As AI capabilities expand, a common assumption takes hold: that analytics will gradually be absorbed into automated systems, with human analysts playing a diminishing role. This session challenges that assumption. AI excels at pattern detection, summarization, and prediction at scale; but analytics provides something AI cannot automate. Verification against business context, interpretation for stakeholders, accountability for decisions, and iteration based on feedback remain irreducibly human contributions. Analytics is not being replaced; it is being repositioned as the last mile of insight.
The session examines how the relationship between AI and analytics is shifting. AI handles volume and velocity; analytics supplies judgment and meaning. Organizations that understand this complementarity can design workflows where AI accelerates the routine while analysts focus on the consequential. Those who misunderstand it risk automating the wrong things: optimizing speed while losing the interpretive depth that makes data valuable.

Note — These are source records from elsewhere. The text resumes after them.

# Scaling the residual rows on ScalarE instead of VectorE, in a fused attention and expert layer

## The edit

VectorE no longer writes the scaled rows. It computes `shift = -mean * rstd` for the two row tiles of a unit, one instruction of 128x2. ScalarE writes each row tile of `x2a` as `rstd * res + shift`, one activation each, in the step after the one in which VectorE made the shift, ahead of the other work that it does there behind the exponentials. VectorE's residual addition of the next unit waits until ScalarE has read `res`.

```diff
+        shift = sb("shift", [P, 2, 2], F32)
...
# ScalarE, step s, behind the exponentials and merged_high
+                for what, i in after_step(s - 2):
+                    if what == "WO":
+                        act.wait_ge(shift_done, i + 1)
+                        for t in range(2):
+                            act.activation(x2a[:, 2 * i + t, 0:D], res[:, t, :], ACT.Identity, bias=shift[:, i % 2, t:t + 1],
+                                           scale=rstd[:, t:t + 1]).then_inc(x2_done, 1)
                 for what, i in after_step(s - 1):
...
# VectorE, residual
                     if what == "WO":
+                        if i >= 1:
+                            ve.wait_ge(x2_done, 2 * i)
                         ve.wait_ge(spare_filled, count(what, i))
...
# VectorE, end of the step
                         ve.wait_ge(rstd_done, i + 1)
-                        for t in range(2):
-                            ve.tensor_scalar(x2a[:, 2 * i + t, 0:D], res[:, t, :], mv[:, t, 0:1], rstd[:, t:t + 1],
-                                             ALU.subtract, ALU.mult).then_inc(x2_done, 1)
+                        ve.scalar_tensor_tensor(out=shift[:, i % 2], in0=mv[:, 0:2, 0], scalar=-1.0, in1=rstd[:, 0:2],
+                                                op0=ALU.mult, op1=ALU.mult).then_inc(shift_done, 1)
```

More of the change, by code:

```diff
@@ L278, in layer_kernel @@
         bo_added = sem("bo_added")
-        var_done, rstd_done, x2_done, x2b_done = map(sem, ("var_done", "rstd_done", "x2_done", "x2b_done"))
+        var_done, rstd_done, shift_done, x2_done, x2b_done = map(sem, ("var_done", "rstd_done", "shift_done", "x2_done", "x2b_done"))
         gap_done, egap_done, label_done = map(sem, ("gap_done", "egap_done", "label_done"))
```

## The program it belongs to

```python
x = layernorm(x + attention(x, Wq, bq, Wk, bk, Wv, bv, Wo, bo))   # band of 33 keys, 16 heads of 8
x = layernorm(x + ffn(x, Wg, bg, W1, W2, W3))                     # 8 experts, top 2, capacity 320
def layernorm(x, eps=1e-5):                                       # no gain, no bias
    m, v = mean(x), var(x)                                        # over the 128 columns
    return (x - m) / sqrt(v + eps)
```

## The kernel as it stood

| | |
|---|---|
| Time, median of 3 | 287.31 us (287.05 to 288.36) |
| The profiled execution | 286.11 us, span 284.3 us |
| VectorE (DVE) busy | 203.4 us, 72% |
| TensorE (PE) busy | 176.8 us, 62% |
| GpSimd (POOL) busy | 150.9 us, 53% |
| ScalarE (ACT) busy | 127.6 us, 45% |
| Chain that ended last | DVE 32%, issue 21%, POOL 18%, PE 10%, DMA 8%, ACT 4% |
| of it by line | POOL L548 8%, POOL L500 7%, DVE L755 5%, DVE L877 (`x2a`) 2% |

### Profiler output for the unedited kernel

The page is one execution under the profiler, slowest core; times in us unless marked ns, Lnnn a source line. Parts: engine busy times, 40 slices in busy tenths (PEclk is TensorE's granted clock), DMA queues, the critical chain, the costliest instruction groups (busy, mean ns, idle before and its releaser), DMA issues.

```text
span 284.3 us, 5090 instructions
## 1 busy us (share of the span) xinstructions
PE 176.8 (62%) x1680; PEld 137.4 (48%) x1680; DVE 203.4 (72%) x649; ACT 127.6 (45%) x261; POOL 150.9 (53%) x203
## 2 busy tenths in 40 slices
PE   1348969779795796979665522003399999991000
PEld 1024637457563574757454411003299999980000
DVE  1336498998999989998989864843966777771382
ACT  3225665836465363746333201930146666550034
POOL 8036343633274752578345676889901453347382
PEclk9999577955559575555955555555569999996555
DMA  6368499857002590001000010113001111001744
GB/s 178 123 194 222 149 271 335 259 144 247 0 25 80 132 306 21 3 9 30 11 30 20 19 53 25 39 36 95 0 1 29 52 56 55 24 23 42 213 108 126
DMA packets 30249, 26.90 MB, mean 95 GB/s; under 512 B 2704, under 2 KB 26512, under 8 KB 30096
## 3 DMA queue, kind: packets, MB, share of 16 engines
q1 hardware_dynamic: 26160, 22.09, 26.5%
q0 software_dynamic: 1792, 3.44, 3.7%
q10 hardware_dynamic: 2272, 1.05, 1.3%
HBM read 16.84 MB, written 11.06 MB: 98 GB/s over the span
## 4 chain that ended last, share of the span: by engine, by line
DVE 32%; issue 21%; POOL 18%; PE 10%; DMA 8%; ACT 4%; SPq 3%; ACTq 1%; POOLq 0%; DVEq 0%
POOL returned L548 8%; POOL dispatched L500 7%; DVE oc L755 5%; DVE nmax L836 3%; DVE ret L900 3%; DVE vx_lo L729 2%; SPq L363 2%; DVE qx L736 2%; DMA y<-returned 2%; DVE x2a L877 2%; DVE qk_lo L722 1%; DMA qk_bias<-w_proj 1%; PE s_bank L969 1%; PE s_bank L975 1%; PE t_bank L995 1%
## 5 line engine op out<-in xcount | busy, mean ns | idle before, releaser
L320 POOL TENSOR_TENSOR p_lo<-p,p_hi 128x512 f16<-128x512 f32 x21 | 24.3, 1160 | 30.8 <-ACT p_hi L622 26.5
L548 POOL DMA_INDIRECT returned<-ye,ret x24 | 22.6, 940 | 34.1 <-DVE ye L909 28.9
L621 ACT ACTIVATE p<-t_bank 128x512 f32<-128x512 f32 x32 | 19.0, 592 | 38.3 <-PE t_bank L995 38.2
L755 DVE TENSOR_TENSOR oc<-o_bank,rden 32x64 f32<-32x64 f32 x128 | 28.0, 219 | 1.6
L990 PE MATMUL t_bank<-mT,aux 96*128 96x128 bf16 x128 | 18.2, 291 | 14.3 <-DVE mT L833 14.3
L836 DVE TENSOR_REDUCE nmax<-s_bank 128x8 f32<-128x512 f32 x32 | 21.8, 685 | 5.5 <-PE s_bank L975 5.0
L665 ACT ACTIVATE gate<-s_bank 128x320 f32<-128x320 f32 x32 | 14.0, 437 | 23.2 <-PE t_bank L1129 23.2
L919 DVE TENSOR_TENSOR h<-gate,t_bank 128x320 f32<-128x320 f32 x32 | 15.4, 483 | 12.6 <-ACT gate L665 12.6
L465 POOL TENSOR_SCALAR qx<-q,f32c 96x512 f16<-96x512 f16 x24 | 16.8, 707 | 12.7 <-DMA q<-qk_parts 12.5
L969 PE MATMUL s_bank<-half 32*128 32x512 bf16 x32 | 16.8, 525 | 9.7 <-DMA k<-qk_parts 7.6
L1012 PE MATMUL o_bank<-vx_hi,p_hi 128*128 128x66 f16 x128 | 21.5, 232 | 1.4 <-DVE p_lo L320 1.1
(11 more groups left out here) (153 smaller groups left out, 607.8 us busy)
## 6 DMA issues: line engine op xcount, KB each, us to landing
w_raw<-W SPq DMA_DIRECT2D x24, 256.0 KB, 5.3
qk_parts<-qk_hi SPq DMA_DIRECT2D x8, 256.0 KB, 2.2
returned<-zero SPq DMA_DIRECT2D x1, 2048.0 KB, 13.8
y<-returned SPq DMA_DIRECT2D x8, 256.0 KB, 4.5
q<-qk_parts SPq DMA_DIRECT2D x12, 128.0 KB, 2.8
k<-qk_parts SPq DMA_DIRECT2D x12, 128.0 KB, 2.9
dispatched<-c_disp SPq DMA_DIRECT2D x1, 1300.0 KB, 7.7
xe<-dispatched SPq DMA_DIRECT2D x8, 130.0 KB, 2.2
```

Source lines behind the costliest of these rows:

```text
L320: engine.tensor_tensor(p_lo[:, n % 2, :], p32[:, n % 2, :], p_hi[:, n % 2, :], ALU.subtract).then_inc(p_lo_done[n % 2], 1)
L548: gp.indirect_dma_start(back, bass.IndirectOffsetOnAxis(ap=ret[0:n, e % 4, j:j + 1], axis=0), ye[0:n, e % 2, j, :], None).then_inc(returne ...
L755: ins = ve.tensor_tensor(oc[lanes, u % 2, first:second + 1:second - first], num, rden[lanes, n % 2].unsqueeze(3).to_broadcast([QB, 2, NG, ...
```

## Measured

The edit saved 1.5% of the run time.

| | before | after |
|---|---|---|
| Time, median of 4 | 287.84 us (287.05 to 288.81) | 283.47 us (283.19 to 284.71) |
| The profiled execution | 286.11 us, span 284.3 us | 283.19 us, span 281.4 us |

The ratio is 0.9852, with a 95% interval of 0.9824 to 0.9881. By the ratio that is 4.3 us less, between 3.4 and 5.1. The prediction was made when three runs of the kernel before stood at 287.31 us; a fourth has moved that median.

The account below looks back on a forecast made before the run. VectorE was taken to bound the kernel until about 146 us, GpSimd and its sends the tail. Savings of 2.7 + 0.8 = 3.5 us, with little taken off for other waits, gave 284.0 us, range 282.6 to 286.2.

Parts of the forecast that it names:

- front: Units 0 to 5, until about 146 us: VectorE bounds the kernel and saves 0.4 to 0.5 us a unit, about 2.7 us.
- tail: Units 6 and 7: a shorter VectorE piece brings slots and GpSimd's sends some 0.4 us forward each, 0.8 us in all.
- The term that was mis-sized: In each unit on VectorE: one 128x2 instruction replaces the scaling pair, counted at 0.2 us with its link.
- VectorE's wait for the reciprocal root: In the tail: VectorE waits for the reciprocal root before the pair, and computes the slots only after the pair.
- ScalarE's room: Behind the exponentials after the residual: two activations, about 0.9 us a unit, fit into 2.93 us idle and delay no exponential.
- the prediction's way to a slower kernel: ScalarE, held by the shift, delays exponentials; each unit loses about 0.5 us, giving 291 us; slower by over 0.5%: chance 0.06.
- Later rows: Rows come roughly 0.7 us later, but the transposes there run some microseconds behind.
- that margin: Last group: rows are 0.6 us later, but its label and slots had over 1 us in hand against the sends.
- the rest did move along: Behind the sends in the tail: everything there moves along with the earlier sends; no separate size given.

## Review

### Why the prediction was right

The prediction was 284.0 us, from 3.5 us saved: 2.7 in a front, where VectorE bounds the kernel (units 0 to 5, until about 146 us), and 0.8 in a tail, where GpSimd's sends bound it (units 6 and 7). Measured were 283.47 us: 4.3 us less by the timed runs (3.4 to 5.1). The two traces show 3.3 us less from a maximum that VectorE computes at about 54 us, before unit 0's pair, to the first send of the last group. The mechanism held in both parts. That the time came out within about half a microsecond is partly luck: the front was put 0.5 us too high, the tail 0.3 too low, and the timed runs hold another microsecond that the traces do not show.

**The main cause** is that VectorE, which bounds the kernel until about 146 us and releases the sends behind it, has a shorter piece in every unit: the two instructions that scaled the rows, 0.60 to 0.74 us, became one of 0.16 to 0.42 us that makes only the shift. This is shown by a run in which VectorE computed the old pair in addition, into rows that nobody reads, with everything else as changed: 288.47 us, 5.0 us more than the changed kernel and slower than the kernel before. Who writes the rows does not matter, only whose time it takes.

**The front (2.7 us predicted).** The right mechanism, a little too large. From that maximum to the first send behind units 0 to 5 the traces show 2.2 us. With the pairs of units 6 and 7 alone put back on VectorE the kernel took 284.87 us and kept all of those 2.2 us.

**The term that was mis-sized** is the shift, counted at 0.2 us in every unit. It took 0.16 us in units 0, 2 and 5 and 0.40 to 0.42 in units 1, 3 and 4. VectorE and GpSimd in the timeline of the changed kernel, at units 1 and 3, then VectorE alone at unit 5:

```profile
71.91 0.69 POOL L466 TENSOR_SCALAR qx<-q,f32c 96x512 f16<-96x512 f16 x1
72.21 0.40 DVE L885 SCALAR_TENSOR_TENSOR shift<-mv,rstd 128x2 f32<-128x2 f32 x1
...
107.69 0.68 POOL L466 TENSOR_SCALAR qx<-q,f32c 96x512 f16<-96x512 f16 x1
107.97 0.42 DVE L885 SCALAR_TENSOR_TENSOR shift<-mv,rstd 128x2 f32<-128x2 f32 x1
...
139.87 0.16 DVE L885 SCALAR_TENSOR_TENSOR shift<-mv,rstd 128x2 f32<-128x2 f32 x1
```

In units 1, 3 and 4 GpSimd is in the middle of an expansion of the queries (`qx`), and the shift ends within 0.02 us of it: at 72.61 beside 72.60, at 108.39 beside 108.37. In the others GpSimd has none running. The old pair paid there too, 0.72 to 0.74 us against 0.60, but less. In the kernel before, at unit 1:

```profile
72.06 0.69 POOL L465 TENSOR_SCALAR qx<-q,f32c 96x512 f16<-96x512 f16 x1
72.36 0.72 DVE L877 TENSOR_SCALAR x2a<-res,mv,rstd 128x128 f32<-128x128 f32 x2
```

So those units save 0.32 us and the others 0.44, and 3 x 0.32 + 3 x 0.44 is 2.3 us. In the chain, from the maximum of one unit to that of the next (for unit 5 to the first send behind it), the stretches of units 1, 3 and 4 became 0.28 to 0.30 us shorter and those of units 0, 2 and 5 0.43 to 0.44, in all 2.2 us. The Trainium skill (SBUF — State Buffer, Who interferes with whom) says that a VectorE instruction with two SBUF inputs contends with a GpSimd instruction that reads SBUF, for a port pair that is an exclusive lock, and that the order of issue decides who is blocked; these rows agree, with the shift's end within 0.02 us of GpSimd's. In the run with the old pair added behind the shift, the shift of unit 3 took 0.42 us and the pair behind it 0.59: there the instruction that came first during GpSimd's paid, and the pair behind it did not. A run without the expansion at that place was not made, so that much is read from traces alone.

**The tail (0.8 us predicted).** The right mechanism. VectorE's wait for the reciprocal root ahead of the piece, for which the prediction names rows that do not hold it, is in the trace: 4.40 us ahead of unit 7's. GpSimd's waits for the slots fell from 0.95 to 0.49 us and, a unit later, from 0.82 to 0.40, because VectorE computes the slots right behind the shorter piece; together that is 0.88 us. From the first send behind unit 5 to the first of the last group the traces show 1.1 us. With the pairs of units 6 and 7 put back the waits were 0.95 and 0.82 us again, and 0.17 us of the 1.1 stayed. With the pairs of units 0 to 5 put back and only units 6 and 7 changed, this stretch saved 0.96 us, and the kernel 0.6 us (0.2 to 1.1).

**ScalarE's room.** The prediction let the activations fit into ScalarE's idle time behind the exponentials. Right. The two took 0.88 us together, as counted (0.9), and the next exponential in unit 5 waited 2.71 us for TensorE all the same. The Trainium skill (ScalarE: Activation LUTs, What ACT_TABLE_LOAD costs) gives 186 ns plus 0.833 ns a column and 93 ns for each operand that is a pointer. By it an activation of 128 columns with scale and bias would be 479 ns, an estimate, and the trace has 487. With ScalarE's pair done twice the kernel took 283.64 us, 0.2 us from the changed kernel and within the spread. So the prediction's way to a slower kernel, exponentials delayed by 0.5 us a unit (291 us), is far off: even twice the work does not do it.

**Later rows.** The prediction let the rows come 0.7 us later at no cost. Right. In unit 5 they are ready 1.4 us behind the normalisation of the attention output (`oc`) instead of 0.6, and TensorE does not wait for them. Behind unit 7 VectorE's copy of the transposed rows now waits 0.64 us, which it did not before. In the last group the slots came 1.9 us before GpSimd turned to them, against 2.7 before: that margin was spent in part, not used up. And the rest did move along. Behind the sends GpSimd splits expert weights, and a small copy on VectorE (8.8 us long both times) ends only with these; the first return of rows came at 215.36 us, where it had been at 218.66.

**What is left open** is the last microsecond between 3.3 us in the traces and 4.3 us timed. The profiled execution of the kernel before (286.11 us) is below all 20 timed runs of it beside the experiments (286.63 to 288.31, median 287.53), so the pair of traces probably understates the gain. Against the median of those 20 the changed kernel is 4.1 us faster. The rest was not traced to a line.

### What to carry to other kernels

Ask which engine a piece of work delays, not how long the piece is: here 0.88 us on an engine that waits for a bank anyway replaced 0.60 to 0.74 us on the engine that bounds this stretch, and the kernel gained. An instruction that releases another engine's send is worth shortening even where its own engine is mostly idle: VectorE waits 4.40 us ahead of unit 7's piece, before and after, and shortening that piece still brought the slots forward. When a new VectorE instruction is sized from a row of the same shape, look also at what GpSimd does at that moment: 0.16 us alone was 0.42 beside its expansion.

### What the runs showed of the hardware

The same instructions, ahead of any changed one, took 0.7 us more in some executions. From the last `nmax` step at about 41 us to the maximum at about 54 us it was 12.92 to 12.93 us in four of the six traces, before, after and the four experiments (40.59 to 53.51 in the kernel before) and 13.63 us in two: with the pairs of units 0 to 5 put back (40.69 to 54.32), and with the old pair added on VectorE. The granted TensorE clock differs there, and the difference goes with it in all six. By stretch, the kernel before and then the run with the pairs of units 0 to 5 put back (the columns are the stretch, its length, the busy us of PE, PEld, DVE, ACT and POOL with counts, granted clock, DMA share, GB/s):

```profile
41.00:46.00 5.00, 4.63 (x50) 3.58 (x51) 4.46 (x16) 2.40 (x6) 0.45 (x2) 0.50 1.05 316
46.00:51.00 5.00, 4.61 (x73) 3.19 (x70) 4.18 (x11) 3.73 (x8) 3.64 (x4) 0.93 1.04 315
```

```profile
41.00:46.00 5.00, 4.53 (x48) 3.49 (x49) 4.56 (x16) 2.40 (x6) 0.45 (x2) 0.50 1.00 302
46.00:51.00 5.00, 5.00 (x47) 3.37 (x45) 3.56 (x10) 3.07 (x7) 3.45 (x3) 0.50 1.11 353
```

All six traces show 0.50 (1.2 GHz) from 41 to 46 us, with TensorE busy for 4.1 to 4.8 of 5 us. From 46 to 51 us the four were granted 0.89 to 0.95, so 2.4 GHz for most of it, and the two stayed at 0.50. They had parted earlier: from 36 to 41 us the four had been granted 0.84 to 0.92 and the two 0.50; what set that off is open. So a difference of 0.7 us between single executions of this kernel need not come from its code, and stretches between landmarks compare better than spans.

Drawing on research into how AI affects analysts of varying skill levels, the session also addresses a differential effect: experienced analysts often find AI amplifies their creativity and productivity, while less experienced staff may feel threatened or displaced. This has implications for hiring, training, and team design that analytics leaders cannot afford to ignore.
Key Takeaways:
- AI and analytics serve complementary functions; substitution narratives misread the opportunity.
- Verification, interpretation, accountability, and iteration remain human responsibilities
- Experienced analysts benefit disproportionately from AI augmentation; organizations must design for this differential.
- The strategic value of analytics increases, not decreases, as AI capabilities expand.